ABOUT THIS EXERCISE — Quote the listing below word for word, stopping after the line that contains "- SP final load".

---------- SUPPLIED ENTRIES

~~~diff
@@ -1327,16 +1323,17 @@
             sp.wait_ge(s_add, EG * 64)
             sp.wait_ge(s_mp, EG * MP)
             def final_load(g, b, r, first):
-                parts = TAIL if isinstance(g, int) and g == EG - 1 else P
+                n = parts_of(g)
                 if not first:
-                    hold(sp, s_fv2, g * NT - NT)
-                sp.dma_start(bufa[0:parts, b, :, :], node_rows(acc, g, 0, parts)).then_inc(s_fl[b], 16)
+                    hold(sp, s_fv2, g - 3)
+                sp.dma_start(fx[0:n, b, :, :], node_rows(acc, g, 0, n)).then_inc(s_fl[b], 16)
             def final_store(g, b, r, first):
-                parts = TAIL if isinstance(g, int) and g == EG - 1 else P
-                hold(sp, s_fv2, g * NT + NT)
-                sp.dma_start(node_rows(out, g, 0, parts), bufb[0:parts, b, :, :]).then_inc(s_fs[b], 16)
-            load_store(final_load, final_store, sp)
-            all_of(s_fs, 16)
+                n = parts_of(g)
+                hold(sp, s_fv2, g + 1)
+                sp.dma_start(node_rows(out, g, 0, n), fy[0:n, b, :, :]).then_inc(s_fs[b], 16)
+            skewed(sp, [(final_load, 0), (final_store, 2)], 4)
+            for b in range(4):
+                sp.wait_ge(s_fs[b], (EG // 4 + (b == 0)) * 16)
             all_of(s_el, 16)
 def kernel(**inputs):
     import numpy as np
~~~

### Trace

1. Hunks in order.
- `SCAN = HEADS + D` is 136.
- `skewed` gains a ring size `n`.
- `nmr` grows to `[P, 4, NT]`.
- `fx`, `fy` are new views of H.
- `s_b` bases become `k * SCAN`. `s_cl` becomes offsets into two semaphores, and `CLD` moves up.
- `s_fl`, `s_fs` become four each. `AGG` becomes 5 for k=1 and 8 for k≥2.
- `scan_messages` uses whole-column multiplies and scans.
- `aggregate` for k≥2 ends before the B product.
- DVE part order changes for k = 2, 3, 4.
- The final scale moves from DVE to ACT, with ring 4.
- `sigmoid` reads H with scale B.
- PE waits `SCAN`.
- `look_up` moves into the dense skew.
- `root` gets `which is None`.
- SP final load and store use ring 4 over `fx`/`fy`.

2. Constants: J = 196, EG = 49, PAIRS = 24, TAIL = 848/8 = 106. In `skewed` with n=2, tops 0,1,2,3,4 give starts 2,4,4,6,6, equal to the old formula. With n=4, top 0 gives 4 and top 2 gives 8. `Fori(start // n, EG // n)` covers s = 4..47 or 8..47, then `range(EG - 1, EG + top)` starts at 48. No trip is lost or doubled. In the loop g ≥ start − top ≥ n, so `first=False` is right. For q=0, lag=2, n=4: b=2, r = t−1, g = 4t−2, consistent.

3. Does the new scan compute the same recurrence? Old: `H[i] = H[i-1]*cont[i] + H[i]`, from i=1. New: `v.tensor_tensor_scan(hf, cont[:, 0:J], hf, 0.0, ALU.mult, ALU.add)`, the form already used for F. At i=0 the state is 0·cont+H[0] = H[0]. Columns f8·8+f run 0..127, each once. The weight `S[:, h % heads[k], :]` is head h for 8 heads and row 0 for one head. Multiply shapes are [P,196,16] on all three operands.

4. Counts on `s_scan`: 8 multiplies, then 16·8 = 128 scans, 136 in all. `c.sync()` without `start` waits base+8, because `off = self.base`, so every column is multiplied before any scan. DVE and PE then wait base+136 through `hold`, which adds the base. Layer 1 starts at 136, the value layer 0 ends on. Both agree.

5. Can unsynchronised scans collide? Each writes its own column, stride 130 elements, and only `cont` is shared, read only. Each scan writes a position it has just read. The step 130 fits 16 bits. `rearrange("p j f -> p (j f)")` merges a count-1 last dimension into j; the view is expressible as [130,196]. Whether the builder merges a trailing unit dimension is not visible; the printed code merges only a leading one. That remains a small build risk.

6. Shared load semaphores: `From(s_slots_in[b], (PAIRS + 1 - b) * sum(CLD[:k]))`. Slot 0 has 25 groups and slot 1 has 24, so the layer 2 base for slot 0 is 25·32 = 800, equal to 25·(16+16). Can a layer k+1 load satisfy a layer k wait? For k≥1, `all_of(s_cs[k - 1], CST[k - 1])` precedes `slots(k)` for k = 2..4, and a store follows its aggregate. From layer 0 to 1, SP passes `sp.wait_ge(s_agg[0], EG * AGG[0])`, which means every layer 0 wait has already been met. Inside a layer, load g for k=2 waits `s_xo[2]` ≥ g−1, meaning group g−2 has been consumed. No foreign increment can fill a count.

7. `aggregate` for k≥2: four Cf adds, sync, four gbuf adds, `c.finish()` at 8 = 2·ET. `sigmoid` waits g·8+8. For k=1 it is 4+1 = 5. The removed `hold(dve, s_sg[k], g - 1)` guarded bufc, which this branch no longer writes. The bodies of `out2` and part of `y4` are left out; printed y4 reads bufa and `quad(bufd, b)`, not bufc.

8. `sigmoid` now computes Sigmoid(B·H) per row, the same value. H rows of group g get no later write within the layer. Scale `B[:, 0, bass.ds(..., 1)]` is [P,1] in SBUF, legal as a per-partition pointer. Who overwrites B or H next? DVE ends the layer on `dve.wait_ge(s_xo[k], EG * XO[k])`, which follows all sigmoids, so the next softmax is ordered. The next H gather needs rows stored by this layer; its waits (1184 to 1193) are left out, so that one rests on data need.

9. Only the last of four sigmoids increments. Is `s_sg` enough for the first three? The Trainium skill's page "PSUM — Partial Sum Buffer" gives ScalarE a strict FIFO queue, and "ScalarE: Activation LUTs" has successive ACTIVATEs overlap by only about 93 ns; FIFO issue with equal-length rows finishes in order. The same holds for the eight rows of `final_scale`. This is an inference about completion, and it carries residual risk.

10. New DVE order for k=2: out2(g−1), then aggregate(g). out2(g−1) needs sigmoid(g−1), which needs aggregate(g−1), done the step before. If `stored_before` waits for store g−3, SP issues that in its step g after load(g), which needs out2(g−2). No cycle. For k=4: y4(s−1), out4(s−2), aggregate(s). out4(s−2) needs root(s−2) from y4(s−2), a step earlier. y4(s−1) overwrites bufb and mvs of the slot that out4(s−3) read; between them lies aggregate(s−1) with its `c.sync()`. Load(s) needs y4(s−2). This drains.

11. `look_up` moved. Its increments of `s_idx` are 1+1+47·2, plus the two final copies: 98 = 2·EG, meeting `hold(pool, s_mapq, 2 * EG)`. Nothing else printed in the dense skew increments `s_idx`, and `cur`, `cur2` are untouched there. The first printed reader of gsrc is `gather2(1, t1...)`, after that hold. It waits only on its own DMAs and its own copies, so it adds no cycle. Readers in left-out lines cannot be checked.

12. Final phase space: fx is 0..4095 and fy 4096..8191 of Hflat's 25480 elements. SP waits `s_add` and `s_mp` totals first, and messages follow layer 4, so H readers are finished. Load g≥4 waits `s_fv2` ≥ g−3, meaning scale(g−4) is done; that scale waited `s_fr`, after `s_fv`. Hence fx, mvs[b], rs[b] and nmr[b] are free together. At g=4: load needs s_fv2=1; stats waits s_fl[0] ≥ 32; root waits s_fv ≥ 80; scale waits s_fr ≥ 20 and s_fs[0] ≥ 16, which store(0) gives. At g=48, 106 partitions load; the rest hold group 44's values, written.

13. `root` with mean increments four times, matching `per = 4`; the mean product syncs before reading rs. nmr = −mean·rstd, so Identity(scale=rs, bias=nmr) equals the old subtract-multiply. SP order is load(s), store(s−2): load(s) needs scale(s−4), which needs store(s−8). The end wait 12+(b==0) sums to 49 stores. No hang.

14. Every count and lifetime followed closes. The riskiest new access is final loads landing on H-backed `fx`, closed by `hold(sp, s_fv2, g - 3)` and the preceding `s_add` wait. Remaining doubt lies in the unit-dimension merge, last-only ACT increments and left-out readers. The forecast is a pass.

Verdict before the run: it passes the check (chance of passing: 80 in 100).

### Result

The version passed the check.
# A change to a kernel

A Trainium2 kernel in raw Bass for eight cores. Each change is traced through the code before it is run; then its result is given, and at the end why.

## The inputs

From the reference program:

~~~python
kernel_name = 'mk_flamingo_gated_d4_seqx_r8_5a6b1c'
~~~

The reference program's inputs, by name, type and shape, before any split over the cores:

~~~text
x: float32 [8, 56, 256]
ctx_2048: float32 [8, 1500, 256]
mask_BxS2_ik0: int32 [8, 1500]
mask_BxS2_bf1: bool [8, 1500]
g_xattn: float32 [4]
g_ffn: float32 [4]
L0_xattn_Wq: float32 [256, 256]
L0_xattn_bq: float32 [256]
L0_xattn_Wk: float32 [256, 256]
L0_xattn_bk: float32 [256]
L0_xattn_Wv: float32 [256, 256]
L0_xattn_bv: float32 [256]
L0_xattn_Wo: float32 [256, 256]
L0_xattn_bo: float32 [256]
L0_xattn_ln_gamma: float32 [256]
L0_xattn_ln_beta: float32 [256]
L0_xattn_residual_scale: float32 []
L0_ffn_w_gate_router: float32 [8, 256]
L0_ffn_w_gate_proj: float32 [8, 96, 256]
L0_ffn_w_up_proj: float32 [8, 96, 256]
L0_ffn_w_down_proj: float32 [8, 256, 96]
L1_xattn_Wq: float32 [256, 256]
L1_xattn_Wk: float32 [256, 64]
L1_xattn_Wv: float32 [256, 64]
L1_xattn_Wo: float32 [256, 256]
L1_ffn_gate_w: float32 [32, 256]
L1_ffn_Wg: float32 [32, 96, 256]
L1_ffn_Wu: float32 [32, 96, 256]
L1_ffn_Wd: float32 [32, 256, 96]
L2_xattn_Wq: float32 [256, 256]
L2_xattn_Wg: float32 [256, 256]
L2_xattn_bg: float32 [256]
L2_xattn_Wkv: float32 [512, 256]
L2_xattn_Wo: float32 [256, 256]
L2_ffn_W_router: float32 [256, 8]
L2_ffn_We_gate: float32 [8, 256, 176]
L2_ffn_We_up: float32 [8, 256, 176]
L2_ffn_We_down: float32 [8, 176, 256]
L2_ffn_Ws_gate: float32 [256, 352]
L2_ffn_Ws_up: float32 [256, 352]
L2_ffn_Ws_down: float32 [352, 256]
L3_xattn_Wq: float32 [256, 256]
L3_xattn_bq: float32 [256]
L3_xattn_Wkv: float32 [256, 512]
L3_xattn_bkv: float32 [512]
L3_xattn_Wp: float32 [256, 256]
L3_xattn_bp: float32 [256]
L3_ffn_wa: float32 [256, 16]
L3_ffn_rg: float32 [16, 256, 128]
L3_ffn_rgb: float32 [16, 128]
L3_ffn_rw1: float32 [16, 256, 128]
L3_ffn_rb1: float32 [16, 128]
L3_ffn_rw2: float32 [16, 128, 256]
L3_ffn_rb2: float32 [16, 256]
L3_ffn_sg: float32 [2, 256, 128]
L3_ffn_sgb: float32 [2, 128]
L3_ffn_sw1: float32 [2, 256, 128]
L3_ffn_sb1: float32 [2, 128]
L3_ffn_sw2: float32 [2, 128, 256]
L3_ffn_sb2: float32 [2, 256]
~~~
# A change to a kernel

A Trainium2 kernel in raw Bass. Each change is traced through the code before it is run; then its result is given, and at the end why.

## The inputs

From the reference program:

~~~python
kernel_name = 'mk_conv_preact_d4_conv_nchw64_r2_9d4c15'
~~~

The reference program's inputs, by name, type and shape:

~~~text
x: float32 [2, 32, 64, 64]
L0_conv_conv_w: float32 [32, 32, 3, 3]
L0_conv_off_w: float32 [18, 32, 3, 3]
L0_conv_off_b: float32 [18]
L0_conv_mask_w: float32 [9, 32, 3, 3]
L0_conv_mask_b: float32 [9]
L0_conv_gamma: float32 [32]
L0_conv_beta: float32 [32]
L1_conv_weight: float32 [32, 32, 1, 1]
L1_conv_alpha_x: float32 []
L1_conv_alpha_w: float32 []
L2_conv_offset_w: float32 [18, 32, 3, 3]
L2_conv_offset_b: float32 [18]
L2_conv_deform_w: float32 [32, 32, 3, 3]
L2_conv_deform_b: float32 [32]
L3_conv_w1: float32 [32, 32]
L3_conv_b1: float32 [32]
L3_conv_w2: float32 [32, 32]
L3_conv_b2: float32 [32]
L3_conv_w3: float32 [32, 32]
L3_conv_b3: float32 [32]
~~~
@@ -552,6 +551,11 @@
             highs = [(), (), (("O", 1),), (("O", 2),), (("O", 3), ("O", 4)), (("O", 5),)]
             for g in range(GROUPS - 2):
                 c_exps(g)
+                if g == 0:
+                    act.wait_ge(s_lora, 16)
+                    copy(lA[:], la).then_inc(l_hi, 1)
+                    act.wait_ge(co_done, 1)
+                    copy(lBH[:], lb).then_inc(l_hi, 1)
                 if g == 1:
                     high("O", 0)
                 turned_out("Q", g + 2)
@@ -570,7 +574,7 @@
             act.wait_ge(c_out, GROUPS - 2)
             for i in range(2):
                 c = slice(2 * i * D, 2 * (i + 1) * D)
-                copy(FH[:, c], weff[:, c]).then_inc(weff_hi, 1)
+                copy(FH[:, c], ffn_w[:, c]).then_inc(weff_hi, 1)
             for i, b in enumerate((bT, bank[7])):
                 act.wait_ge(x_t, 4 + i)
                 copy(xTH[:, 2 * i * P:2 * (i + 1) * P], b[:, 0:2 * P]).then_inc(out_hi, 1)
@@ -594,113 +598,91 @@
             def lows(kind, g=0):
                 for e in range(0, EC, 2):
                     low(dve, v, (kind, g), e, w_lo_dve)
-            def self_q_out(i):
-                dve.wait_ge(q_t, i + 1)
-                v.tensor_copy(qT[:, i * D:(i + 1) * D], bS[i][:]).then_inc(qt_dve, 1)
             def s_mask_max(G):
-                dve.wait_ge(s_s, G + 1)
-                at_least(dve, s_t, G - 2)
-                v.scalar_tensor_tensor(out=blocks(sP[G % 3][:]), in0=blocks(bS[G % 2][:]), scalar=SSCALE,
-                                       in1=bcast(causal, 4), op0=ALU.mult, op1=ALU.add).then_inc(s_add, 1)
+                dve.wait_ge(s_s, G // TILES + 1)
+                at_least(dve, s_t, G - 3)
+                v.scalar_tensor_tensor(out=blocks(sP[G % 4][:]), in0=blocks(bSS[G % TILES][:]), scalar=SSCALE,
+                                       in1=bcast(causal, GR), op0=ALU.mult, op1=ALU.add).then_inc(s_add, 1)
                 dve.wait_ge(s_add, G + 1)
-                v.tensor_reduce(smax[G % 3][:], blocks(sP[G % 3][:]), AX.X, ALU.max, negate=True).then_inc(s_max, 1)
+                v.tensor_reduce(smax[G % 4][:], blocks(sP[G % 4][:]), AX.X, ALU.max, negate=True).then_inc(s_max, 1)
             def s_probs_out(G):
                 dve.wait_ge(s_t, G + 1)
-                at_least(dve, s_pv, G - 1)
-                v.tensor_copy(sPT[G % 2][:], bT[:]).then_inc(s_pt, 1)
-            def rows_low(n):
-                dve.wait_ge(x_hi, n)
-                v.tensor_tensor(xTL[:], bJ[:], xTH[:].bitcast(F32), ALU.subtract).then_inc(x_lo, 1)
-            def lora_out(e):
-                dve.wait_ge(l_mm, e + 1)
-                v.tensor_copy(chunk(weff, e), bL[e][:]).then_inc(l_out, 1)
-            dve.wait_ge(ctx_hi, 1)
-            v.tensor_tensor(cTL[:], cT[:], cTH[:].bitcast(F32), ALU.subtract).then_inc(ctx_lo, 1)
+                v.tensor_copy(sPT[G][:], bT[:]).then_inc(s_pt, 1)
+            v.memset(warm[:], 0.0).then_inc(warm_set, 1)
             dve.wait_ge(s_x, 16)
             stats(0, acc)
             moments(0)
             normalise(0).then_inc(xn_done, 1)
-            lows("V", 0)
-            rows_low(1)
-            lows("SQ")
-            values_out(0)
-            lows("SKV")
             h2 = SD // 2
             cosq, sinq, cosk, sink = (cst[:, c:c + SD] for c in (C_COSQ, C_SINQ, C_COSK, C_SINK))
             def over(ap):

--------------------

OUTPUT BELOW —
~~~diff
@@ -1327,16 +1323,17 @@
             sp.wait_ge(s_add, EG * 64)
             sp.wait_ge(s_mp, EG * MP)
             def final_load(g, b, r, first):
-                parts = TAIL if isinstance(g, int) and g == EG - 1 else P
+                n = parts_of(g)
                 if not first:
-                    hold(sp, s_fv2, g * NT - NT)
-                sp.dma_start(bufa[0:parts, b, :, :], node_rows(acc, g, 0, parts)).then_inc(s_fl[b], 16)
+                    hold(sp, s_fv2, g - 3)
+                sp.dma_start(fx[0:n, b, :, :], node_rows(acc, g, 0, n)).then_inc(s_fl[b], 16)
             def final_store(g, b, r, first):
-                parts = TAIL if isinstance(g, int) and g == EG - 1 else P
-                hold(sp, s_fv2, g * NT + NT)
-                sp.dma_start(node_rows(out, g, 0, parts), bufb[0:parts, b, :, :]).then_inc(s_fs[b], 16)
-            load_store(final_load, final_store, sp)
-            all_of(s_fs, 16)
+                n = parts_of(g)
+                hold(sp, s_fv2, g + 1)
+                sp.dma_start(node_rows(out, g, 0, n), fy[0:n, b, :, :]).then_inc(s_fs[b], 16)
+            skewed(sp, [(final_load, 0), (final_store, 2)], 4)
+            for b in range(4):
+                sp.wait_ge(s_fs[b], (EG // 4 + (b == 0)) * 16)
             all_of(s_el, 16)
 def kernel(**inputs):
     import numpy as np
~~~

### Trace

1. Hunks in order.
- `SCAN = HEADS + D` is 136.
- `skewed` gains a ring size `n`.
- `nmr` grows to `[P, 4, NT]`.
- `fx`, `fy` are new views of H.
- `s_b` bases become `k * SCAN`. `s_cl` becomes offsets into two semaphores, and `CLD` moves up.
- `s_fl`, `s_fs` become four each. `AGG` becomes 5 for k=1 and 8 for k≥2.
- `scan_messages` uses whole-column multiplies and scans.
- `aggregate` for k≥2 ends before the B product.
- DVE part order changes for k = 2, 3, 4.
- The final scale moves from DVE to ACT, with ring 4.
- `sigmoid` reads H with scale B.
- PE waits `SCAN`.
- `look_up` moves into the dense skew.
- `root` gets `which is None`.
- SP final load and store use ring 4 over `fx`/`fy`.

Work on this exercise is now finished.